The addition of Kadri will be fascinating. He flourished as a secondary player in Colorado on a Stanley Cup winning team, and now he will have to be a central figure in Calgary, perhaps the team’s No. 1 centre. It’s the kind of evolution the Maple Leafs once imagined for him until they abandoned hope and made a bad trade to move him to the Avalanche.
Kadri can be an outspoken, polarizing figure, and some in Calgary remember he once refused a trade to the Flames. Most believed he was going to be a prime free agent catch this summer after his outstanding playoff efforts in Denver, but then the first few days of free agency turned into weeks and nobody signed him. There were rumours the Islanders were going to put pen to paper with him, but that didn’t happen.
Now Calgary has signed him to a long-term deal at a salary that is probably less than what Kadri was hoping for. Since 2012, he has scored 20 or more goals four times, and twice more than 30. Both of those were on high-scoring, offensively oriented teams, the Leafs and Avalanche.
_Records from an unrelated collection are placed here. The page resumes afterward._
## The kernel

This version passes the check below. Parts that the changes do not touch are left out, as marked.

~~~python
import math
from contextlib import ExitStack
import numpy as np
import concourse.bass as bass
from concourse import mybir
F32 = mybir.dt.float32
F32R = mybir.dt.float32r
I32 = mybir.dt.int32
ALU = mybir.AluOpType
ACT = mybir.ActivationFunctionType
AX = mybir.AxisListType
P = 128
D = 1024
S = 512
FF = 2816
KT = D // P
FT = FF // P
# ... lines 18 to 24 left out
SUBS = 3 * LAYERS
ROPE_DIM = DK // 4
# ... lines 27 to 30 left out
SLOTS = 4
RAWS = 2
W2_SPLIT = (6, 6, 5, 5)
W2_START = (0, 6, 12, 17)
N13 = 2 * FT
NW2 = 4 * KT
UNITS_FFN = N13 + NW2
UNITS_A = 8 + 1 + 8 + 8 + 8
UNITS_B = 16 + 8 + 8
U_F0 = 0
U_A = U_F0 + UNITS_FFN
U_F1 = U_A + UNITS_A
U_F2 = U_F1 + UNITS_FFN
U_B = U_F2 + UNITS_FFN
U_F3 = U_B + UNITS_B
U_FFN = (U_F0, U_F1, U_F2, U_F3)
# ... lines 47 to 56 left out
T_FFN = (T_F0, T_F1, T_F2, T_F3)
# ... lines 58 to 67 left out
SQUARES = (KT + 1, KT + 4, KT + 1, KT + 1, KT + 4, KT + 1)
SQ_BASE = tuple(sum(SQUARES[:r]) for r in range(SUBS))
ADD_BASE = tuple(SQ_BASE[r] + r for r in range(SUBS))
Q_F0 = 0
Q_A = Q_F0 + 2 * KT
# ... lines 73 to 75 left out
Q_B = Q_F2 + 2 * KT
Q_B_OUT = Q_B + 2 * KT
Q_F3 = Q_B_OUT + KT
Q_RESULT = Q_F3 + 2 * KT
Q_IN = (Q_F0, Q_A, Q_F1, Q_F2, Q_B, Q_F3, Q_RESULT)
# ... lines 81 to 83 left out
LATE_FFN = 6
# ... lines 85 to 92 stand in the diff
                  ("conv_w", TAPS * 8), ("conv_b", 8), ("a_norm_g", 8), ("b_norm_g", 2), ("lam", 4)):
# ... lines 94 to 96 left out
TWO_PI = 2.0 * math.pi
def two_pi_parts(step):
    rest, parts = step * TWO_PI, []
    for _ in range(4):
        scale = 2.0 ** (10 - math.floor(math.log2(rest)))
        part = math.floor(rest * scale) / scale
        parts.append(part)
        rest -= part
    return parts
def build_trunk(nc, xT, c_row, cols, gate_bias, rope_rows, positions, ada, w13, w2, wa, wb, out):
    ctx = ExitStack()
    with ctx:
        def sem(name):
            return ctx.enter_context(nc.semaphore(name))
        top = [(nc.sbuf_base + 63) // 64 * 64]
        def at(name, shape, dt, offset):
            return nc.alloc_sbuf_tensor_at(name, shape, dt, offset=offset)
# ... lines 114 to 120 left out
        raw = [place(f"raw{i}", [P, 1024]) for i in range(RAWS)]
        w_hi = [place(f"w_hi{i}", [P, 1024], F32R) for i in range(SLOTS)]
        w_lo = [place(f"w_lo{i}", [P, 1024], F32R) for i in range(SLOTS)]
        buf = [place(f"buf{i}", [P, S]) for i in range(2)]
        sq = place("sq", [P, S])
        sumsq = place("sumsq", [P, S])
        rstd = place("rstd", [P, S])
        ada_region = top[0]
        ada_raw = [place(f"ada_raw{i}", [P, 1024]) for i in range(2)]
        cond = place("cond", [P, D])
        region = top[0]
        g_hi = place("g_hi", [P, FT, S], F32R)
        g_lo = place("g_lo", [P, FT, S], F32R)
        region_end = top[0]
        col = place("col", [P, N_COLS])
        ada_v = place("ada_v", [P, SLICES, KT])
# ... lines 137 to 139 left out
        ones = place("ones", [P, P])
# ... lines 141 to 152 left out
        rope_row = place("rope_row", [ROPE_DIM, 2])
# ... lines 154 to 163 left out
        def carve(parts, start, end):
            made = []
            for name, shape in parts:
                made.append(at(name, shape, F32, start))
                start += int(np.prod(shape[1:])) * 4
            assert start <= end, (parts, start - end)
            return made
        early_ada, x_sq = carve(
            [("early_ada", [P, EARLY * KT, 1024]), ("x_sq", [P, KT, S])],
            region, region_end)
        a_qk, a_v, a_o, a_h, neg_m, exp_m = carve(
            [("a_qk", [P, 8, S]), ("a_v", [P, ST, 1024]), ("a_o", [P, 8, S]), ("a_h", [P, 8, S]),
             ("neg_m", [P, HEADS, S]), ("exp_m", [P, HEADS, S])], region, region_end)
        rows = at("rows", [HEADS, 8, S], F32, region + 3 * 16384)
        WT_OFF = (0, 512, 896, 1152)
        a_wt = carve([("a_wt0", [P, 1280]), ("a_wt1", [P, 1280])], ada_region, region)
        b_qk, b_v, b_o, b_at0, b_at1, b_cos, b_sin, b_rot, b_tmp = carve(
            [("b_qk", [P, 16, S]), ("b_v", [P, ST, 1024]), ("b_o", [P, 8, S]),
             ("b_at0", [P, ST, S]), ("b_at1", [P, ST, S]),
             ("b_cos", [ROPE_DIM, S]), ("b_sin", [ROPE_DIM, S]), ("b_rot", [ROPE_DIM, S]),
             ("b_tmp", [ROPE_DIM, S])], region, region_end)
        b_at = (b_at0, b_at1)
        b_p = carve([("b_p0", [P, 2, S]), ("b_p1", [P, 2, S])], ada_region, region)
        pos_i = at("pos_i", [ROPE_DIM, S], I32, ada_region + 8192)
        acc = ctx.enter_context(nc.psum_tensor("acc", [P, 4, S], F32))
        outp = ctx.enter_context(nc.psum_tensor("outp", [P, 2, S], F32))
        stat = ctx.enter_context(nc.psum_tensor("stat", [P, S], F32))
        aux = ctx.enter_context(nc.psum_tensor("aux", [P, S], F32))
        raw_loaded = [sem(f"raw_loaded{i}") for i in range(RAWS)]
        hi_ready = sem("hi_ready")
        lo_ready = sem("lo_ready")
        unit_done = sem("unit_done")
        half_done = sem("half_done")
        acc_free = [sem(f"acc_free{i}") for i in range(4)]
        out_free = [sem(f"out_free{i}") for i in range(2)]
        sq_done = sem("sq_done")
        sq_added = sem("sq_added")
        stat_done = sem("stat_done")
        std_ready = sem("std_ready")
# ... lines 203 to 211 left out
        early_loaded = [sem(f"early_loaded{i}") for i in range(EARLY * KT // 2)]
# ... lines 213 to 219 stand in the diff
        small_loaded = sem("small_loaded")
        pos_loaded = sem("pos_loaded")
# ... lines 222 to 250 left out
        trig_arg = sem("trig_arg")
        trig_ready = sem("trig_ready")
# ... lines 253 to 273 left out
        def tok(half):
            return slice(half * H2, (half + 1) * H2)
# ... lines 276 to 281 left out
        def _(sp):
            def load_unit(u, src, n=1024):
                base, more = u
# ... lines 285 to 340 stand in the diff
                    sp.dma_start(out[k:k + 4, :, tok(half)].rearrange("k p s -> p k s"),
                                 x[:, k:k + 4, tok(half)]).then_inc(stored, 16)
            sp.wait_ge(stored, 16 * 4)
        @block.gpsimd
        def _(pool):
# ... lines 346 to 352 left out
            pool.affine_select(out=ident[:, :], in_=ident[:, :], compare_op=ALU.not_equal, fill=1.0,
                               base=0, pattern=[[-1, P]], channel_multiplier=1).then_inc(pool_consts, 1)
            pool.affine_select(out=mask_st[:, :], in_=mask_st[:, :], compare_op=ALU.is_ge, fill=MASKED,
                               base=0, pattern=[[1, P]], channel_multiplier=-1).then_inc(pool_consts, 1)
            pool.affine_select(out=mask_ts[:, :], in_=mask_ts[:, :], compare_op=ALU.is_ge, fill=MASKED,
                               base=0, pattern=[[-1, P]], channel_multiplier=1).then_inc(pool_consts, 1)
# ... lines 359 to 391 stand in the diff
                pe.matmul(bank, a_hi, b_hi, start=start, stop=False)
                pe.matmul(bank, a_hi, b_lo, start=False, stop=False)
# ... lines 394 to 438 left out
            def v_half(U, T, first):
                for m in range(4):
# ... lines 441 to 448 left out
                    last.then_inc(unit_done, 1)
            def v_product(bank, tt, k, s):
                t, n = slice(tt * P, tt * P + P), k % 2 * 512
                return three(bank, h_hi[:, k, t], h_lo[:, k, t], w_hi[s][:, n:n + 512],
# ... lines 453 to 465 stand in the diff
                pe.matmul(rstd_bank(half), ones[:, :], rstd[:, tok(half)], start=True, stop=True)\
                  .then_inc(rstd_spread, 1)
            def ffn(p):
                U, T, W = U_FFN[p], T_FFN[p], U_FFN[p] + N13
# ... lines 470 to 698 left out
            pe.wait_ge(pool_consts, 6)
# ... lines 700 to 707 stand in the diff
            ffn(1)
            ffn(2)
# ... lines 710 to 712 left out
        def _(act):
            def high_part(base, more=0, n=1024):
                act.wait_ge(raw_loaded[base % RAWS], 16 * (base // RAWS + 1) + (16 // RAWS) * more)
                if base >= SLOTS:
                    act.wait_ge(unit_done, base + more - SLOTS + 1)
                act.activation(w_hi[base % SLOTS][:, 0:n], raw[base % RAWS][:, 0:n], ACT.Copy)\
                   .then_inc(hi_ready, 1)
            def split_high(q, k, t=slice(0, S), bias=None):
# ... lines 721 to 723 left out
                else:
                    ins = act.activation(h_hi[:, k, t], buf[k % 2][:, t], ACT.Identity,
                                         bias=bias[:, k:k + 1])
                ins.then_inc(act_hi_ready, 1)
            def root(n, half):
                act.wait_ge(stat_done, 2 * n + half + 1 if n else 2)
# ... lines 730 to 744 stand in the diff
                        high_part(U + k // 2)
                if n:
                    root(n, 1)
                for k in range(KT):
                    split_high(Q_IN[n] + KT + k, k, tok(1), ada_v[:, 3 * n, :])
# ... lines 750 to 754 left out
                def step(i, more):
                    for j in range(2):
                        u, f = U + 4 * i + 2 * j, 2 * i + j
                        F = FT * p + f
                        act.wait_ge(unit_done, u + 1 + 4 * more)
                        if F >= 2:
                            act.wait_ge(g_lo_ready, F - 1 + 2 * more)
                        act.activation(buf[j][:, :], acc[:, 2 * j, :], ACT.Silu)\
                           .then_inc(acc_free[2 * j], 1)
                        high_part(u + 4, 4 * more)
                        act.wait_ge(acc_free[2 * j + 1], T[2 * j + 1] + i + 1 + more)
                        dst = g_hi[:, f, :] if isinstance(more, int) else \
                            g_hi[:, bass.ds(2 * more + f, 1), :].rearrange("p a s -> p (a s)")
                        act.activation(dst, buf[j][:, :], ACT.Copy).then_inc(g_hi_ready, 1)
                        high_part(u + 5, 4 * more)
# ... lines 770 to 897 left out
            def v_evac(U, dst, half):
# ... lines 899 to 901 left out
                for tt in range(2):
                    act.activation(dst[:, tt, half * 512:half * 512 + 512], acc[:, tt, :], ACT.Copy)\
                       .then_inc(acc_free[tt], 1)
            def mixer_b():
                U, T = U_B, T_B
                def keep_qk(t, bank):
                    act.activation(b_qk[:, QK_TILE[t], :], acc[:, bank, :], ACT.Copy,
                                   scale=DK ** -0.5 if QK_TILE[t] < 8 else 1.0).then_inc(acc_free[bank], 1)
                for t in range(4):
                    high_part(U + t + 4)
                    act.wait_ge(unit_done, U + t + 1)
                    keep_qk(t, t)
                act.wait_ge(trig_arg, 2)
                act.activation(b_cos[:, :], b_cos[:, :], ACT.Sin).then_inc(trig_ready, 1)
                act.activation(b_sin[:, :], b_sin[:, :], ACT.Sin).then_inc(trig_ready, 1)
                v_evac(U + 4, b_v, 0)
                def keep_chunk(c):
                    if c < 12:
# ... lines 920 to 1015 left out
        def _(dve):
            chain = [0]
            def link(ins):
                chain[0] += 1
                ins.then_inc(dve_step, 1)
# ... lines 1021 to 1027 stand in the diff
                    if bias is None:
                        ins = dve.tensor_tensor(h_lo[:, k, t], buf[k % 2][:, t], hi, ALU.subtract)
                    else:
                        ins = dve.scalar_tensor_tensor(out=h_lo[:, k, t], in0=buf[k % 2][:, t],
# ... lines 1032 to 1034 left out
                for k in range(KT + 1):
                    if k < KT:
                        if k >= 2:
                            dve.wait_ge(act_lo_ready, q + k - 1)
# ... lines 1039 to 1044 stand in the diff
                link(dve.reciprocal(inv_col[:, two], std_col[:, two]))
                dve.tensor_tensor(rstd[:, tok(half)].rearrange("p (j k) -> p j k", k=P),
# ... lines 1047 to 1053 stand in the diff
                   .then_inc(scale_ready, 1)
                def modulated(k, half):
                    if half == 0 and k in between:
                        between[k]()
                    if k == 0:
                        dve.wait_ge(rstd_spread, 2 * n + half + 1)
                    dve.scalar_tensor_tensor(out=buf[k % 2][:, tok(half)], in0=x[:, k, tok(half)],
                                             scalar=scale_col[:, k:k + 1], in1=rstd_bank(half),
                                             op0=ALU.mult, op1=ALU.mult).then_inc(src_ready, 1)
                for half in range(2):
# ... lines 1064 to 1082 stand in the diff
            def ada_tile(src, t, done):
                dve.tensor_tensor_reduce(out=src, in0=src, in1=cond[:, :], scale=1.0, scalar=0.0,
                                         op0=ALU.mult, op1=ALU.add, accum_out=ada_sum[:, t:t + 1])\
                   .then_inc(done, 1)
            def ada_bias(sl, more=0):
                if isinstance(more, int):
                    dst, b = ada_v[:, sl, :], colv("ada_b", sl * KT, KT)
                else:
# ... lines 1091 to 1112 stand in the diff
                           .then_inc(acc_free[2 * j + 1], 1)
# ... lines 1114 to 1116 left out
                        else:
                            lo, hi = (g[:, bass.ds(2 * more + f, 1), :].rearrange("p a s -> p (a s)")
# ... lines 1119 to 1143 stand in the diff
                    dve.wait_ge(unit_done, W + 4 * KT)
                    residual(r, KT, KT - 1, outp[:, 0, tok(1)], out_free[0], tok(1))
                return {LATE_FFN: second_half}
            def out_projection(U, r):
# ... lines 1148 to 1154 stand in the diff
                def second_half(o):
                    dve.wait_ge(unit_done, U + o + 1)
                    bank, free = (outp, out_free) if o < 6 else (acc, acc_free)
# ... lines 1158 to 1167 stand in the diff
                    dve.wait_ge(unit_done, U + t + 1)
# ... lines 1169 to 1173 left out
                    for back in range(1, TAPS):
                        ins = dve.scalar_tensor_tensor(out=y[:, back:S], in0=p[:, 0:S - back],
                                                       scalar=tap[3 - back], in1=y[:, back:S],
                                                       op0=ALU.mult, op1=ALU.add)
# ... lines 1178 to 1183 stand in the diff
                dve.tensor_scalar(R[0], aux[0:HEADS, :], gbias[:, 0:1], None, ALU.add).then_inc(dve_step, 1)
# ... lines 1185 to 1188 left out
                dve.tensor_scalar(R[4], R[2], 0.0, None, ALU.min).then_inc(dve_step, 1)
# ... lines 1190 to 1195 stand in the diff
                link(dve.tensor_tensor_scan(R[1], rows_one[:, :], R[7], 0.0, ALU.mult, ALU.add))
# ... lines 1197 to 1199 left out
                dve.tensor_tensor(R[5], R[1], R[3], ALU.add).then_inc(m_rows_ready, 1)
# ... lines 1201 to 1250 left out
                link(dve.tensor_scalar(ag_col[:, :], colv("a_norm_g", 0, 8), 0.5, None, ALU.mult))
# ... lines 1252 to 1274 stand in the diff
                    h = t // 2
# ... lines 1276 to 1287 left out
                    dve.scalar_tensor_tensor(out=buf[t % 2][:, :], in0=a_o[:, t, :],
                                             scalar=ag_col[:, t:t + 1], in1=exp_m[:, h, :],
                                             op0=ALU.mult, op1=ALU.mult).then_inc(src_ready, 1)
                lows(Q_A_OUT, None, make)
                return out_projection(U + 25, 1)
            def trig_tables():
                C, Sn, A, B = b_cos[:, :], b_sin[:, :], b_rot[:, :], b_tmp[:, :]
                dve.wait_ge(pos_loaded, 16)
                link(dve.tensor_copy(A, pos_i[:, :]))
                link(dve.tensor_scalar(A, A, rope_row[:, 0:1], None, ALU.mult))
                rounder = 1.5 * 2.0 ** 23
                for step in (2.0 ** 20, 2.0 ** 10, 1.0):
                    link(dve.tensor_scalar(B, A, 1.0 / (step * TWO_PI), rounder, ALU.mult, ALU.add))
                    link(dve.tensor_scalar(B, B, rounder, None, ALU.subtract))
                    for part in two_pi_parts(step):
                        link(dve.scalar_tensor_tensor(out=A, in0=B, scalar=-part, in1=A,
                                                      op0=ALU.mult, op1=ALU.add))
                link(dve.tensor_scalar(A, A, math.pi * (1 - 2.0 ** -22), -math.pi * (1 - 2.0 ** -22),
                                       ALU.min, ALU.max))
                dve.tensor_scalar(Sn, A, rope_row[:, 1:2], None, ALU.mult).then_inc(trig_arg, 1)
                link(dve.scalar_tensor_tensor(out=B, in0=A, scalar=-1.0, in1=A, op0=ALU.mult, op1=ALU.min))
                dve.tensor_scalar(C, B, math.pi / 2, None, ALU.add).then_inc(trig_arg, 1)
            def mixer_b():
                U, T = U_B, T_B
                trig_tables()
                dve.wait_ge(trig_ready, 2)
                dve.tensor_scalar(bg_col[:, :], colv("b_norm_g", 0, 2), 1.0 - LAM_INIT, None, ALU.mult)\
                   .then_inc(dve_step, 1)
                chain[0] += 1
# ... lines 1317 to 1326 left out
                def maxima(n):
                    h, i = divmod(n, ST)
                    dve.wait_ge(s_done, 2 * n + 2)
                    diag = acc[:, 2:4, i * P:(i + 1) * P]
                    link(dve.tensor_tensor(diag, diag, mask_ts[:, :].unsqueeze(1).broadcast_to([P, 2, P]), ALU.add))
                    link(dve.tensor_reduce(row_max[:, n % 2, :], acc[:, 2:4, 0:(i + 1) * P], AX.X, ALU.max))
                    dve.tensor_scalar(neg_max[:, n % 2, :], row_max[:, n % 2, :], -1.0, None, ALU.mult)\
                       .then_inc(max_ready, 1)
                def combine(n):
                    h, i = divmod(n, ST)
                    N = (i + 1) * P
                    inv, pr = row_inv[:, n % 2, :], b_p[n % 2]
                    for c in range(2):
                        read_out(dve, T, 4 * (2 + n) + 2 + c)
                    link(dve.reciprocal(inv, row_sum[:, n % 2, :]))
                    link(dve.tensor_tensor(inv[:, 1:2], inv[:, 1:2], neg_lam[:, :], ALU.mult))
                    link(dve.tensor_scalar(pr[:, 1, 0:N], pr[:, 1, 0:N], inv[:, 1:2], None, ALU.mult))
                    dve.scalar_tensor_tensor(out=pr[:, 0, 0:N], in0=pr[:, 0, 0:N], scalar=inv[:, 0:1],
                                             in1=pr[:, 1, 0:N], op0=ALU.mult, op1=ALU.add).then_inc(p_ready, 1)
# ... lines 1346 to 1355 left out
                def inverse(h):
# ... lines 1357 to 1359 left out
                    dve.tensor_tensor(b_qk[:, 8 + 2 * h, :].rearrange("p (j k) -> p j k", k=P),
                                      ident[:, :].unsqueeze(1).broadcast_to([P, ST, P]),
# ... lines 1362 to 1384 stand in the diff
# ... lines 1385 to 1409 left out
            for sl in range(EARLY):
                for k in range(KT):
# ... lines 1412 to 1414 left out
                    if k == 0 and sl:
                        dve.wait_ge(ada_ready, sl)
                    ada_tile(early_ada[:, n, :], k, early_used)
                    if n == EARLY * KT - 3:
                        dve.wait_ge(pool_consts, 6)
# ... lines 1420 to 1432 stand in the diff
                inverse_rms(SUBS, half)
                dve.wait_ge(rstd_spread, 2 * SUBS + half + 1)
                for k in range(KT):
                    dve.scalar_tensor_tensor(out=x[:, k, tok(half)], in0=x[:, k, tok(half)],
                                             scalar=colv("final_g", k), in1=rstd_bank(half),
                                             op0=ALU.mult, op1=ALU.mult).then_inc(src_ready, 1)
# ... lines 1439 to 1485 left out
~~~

He’s a sturdy two-way centre with an ornery side who, in theory, should fit with defensive-minded Darryl Sutter. But Kadri’s a different personality, and not everybody fits with Sutter. So that will be interesting to watch.
If Calgary had been able to retain Gaudreau and Tkachuk, and then add Kadri, the case could have been made the team had been strengthened. Now? The Flames are definitely very different, and they’ve taken on some long-term contractual liabilities.
More than ever, the focus will be on 32-year-old Jacob Markstrom to carry the Flames at least to the Stanley Cup final. If Markstrom can have another Vézina Trophy-type season, then sure, the Flames could end up getting further next spring and this blizzard of moves could end up with a positive conclusion.
The Flames, without question, have been the NHL’s most interesting franchise this off-season. Now we’ll see if they can make the leap from interesting to improved.